7 aliments riches en fer à ajouter à votre alimentation

Si vous vous souvenez du personnage de dessin animé Popeye, vous savez qu'il était célèbre pour avoir mangé des épinards afin d'augmenter sa force. Beaucoup d'entre nous pensent que c'est parce que les épinards sont riches en fer, un nutriment qui favorise la croissance musculaire. Toutefois, les épinards n'auraient pas suffi à eux seuls à stimuler sa force.
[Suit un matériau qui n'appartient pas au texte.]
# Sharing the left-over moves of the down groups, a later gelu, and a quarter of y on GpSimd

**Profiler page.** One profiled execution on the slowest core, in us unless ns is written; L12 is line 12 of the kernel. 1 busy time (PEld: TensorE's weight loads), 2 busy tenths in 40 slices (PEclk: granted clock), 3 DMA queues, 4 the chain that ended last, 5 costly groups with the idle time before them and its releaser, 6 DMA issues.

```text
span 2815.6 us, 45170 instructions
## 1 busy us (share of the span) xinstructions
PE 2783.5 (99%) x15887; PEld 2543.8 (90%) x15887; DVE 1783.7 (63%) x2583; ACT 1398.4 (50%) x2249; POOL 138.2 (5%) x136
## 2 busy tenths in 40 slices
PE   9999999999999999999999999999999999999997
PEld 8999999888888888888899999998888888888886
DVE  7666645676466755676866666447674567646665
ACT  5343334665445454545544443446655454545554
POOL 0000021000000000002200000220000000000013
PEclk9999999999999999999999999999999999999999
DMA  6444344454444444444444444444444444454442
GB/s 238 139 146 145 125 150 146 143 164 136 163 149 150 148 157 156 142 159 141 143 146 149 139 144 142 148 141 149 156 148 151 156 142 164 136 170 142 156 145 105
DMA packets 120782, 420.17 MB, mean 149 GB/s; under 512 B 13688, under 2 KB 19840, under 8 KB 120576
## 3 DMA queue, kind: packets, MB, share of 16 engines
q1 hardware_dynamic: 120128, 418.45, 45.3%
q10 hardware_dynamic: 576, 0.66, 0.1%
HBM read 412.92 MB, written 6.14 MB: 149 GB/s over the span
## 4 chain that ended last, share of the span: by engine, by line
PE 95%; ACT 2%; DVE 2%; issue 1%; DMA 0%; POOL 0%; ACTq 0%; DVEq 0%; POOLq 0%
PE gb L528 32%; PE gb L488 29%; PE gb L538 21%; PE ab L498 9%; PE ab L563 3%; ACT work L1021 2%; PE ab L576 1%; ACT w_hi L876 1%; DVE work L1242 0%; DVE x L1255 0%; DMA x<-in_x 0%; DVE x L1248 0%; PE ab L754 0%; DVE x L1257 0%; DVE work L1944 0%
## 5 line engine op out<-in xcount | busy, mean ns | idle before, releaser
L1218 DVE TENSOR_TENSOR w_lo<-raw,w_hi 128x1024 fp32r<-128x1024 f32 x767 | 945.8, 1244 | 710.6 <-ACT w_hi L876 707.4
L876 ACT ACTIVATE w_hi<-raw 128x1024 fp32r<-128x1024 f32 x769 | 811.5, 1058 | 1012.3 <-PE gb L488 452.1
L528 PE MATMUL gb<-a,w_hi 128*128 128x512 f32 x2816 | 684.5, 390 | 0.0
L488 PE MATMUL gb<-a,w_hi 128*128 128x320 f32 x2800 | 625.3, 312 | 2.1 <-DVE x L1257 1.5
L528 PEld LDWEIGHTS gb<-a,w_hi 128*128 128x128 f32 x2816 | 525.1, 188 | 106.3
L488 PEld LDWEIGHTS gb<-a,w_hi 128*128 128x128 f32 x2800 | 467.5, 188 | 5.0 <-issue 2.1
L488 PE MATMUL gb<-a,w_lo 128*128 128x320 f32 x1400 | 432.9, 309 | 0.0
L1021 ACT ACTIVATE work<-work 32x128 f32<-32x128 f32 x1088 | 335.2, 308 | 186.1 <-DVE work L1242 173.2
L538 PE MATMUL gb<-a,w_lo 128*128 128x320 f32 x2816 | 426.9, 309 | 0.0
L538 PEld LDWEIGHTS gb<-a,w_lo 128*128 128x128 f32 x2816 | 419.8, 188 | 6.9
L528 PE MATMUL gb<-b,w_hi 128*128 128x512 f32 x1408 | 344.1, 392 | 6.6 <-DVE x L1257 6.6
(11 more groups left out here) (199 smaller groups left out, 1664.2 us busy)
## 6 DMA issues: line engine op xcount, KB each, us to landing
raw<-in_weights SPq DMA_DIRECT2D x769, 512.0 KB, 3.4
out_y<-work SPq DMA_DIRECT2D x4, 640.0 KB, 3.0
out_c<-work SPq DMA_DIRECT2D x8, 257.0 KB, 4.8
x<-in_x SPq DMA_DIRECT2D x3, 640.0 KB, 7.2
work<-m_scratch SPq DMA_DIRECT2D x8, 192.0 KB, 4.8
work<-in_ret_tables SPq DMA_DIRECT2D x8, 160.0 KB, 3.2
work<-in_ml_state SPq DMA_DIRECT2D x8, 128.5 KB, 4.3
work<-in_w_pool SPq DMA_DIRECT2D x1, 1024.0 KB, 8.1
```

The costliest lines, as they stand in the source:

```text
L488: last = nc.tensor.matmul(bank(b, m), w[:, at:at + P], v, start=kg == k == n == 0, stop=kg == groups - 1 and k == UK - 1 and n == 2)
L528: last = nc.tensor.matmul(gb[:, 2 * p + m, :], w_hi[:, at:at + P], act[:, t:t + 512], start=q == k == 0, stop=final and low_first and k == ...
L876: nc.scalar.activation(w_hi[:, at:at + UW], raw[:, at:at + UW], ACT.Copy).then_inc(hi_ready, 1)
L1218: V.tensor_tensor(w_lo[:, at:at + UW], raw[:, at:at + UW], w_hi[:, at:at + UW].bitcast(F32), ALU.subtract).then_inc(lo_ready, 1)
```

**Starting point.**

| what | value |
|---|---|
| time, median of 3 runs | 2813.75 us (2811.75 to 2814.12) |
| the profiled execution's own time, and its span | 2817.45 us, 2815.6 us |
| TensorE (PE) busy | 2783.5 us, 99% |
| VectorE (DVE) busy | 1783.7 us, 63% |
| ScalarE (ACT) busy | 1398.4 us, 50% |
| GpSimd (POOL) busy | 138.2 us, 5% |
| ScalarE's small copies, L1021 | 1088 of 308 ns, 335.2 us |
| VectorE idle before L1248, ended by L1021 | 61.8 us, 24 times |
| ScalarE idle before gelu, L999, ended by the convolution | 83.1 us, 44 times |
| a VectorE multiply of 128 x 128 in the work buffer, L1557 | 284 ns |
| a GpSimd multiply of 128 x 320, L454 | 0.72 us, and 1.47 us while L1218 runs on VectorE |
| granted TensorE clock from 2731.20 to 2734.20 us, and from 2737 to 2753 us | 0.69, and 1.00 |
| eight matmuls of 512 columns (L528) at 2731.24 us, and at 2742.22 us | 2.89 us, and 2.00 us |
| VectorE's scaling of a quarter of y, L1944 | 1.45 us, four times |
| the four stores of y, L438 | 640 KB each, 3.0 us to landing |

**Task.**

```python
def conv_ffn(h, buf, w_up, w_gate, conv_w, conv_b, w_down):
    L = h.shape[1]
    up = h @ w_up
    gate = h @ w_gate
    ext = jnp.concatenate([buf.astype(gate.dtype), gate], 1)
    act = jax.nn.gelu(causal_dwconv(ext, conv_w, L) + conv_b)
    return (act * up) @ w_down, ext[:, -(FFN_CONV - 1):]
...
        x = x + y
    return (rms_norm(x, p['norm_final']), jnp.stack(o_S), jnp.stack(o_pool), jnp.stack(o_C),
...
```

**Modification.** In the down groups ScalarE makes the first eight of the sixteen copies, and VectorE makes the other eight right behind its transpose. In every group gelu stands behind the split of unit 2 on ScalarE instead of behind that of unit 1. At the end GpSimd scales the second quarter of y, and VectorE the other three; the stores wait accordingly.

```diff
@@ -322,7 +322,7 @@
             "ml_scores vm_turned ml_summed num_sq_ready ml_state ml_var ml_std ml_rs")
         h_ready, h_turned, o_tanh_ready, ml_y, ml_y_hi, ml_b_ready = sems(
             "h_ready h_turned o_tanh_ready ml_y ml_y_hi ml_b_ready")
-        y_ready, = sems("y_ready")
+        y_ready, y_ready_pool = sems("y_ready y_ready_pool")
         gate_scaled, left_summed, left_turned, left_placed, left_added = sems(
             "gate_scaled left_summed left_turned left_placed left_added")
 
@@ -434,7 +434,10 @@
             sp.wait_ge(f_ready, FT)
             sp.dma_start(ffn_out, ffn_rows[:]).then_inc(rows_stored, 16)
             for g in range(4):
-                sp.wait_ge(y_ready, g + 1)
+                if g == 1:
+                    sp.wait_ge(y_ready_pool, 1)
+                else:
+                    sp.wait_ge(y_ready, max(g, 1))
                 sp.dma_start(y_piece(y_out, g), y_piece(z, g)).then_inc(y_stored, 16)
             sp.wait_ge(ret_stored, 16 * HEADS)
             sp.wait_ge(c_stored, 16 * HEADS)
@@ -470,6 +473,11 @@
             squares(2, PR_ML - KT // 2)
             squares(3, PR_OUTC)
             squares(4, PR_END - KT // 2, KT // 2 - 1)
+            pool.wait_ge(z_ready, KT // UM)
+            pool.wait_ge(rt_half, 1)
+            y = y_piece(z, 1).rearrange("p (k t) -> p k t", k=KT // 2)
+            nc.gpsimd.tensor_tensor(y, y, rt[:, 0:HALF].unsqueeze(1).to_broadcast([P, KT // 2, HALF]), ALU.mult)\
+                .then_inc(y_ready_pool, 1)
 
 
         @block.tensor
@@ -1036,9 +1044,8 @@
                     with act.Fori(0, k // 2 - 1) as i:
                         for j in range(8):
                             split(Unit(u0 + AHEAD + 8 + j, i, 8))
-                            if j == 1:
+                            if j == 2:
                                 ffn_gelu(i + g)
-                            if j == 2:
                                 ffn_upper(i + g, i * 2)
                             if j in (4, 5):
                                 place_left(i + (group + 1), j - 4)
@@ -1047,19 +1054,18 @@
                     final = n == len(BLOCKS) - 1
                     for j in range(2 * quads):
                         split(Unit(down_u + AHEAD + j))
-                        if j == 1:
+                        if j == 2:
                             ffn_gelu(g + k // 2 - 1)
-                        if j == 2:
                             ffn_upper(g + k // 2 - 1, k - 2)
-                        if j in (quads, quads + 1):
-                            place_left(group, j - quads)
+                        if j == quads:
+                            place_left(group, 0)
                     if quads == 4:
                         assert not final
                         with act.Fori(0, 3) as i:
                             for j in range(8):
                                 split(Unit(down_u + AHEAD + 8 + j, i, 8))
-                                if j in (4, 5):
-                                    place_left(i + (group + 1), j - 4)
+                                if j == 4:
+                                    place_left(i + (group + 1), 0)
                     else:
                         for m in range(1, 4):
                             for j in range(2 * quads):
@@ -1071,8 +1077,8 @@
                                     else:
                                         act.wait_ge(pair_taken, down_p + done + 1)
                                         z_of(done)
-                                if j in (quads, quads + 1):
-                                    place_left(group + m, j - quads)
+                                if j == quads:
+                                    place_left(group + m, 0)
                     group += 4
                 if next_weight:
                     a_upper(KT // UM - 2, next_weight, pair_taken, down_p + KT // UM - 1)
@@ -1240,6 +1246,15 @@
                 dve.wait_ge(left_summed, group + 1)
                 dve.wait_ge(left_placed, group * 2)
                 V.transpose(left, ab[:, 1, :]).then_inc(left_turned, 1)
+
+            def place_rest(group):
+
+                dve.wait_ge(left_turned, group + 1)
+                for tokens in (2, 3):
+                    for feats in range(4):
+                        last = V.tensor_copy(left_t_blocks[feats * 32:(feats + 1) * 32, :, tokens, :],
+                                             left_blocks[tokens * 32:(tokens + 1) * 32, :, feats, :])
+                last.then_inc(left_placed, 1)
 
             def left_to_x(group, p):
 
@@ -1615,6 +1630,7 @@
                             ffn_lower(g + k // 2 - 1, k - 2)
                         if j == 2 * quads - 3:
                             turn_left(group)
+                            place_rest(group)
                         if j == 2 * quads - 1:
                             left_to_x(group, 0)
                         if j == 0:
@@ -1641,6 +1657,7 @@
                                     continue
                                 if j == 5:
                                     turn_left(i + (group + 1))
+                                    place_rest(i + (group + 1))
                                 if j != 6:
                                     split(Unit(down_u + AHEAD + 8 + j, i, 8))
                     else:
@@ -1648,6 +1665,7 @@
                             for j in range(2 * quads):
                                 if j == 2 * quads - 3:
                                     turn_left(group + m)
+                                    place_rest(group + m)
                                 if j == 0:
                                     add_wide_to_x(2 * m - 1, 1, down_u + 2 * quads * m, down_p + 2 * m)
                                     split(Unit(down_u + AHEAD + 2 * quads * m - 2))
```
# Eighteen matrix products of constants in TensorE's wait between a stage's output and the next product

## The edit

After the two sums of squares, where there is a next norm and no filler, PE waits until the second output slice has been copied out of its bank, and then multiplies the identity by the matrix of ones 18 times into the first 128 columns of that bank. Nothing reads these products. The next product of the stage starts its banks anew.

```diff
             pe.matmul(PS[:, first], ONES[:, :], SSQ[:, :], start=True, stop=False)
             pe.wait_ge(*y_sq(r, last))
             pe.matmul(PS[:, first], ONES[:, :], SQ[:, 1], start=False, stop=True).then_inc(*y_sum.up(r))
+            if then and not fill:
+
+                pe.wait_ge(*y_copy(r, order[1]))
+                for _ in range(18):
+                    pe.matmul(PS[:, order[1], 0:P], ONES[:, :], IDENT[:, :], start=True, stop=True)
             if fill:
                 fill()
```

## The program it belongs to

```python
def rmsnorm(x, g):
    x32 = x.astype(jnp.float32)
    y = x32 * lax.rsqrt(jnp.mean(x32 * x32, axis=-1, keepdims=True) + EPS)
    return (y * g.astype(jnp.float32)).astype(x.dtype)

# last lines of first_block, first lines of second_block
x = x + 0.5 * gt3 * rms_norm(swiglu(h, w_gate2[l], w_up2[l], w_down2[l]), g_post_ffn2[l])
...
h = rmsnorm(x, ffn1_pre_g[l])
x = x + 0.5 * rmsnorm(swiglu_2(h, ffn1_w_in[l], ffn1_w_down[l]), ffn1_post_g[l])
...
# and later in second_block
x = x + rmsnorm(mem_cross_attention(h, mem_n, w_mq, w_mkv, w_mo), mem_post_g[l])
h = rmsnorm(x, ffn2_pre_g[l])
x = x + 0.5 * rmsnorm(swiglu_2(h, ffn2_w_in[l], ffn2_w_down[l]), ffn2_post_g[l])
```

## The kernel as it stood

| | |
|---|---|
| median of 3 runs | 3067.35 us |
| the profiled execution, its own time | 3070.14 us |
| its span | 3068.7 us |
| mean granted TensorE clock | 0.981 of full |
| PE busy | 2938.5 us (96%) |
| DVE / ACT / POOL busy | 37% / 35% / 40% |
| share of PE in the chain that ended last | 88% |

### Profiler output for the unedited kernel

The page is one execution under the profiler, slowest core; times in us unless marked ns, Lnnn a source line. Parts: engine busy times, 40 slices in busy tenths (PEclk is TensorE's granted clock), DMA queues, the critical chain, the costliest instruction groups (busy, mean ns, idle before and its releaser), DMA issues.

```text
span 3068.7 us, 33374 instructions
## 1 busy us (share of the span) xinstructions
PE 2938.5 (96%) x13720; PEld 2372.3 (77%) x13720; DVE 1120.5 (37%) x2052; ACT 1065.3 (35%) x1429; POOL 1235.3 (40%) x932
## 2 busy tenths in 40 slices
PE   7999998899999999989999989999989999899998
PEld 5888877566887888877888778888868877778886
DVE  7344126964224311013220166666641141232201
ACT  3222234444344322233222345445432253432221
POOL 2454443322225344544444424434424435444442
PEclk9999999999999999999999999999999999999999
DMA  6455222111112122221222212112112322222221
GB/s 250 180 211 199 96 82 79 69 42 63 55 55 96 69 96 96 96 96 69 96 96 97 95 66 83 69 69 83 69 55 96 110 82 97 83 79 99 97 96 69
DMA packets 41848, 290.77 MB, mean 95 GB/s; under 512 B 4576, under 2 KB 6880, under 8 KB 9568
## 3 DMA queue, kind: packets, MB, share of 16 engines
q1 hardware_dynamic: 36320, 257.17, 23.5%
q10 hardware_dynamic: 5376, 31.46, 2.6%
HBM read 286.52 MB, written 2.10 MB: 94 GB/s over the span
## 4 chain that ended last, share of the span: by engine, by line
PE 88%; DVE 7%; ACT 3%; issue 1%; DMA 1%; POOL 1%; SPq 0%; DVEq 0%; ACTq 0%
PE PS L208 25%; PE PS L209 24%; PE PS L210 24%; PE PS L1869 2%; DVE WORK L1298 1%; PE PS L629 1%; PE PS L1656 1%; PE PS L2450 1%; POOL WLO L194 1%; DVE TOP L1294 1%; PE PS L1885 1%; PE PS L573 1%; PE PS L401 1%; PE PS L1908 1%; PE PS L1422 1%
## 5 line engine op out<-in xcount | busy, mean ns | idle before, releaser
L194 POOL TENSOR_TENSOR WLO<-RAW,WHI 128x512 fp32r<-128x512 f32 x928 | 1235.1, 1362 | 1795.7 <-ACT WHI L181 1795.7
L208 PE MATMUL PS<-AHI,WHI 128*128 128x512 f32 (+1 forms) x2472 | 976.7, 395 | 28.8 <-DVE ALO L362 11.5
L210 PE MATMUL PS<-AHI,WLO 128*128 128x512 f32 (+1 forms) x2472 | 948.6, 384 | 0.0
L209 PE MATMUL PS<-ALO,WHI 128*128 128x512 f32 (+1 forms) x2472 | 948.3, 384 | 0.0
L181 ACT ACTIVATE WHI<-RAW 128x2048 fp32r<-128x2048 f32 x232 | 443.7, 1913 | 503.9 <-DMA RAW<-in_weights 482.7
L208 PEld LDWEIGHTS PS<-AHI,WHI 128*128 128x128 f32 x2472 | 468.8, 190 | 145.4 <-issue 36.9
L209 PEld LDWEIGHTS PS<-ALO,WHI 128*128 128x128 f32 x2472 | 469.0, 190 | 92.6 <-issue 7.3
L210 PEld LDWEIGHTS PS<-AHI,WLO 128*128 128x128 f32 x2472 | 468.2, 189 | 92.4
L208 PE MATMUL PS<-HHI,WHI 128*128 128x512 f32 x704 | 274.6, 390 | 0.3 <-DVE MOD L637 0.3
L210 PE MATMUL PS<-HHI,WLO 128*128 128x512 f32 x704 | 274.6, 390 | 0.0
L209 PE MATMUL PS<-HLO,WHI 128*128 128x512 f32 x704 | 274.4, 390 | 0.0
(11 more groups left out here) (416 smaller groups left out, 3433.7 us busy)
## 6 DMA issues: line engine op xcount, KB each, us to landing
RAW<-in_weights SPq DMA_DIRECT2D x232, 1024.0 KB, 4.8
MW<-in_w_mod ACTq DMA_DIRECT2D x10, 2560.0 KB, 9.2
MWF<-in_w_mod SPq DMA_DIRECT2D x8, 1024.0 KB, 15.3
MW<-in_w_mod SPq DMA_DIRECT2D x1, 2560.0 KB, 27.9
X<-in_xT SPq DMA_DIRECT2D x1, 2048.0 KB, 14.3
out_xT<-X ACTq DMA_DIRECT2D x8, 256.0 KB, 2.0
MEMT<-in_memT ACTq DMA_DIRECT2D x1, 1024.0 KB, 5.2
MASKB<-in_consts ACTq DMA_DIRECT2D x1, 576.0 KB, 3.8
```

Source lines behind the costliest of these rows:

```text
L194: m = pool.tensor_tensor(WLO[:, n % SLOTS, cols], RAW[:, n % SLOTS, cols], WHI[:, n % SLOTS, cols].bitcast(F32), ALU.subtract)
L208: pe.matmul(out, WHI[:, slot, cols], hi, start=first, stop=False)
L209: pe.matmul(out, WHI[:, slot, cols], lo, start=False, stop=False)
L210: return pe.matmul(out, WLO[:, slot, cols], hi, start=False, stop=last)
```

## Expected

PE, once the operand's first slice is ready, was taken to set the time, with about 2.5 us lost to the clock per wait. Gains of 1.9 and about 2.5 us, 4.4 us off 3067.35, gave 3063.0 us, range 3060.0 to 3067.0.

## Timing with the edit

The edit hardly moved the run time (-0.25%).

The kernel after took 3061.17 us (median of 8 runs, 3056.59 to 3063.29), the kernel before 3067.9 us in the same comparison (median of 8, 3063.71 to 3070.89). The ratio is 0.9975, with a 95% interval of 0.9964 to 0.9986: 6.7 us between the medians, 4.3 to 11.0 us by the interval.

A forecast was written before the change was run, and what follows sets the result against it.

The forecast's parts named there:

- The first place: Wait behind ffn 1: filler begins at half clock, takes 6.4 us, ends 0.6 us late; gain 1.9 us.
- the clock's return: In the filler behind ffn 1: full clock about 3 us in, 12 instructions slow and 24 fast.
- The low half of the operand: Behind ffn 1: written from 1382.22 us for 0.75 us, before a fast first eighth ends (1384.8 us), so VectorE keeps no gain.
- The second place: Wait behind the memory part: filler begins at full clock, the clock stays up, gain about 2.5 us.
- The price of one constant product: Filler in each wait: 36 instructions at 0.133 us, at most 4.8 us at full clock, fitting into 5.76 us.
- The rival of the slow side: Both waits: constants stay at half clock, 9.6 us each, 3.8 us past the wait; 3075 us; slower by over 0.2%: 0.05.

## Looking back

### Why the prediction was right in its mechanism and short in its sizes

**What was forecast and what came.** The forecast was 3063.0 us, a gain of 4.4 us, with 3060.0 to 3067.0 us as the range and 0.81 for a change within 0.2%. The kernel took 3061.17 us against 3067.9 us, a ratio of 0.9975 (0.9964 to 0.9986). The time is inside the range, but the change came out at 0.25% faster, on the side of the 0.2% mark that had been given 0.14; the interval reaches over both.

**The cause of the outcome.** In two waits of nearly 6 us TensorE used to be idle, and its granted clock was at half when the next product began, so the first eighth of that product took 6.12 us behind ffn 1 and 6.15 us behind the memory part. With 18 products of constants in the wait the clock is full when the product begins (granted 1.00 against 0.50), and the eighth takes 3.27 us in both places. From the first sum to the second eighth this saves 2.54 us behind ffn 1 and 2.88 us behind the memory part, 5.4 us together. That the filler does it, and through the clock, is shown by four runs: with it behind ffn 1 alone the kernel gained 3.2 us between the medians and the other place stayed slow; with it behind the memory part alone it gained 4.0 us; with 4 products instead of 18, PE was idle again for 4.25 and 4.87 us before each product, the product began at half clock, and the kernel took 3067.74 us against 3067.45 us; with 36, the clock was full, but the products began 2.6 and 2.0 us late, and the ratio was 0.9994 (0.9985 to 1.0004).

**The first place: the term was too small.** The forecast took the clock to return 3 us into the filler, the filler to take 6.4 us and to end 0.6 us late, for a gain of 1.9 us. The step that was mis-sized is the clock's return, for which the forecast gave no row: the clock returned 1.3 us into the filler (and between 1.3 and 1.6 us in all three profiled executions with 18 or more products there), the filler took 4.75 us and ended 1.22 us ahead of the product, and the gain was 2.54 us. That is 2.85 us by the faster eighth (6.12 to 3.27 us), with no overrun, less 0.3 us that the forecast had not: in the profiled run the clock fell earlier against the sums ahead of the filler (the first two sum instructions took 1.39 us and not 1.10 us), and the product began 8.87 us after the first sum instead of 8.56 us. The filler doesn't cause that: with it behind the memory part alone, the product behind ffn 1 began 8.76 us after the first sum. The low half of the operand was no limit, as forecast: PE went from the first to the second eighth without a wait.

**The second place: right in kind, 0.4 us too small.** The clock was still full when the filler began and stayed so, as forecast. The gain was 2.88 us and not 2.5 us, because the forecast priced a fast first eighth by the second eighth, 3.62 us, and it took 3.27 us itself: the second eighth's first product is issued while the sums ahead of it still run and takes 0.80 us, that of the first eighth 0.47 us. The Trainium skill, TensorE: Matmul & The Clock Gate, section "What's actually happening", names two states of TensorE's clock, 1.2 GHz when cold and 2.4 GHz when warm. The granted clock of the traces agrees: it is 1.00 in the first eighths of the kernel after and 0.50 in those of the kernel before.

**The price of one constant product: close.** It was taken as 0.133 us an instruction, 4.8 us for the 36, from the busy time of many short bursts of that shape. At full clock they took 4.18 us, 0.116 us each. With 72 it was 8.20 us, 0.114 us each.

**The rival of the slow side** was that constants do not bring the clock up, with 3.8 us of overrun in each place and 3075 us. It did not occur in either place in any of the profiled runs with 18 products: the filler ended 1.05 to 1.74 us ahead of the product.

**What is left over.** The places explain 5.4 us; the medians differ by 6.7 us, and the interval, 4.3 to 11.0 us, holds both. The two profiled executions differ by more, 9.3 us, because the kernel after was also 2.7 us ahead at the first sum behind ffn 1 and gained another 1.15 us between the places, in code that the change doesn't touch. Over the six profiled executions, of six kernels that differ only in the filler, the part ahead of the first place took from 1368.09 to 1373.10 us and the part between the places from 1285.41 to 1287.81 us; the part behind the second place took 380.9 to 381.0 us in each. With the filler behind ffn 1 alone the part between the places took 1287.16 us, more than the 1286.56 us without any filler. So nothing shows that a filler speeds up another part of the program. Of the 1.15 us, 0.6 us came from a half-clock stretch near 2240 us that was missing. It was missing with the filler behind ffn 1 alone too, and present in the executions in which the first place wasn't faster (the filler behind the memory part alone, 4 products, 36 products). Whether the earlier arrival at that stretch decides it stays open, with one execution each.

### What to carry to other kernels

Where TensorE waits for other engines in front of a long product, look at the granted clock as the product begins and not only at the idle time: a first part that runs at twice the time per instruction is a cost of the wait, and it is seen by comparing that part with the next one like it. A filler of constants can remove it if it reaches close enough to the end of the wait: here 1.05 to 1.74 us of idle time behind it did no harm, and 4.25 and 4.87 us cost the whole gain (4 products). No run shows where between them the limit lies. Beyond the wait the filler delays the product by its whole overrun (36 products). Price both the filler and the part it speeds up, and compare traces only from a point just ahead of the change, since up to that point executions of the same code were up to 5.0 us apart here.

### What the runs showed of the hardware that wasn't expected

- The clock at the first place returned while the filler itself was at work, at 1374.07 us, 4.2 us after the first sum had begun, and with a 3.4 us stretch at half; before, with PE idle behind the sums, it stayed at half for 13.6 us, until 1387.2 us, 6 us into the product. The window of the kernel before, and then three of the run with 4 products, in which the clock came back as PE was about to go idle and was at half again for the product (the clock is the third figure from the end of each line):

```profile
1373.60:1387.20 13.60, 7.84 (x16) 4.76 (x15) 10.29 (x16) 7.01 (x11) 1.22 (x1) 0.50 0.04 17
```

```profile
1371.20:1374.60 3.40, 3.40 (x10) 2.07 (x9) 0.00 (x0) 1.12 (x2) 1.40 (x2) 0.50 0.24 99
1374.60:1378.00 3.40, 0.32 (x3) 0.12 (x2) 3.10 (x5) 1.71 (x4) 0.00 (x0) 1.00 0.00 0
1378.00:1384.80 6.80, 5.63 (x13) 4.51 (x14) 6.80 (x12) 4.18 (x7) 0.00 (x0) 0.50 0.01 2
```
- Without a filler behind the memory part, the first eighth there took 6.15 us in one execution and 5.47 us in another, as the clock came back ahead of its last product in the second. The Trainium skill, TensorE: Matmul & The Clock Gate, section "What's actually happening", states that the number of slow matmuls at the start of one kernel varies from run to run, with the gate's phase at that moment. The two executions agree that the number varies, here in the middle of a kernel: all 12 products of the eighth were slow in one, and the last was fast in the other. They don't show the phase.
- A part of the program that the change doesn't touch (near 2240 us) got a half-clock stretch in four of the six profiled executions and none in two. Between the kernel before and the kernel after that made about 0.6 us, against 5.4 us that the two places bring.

En réalité, il existe de nombreux autres aliments encore plus riches en fer qui peuvent mieux répondre aux besoins de votre organisme.

Le fer est un minéral essentiel qui assure le fonctionnement de l'organisme et joue un rôle vital dans sa croissance et son développement.

L'organisme a besoin de fer pour fabriquer deux protéines importantes :

  • Hémoglobine - présente dans les globules rouges, elle transporte l'oxygène des poumons vers les différentes parties du corps.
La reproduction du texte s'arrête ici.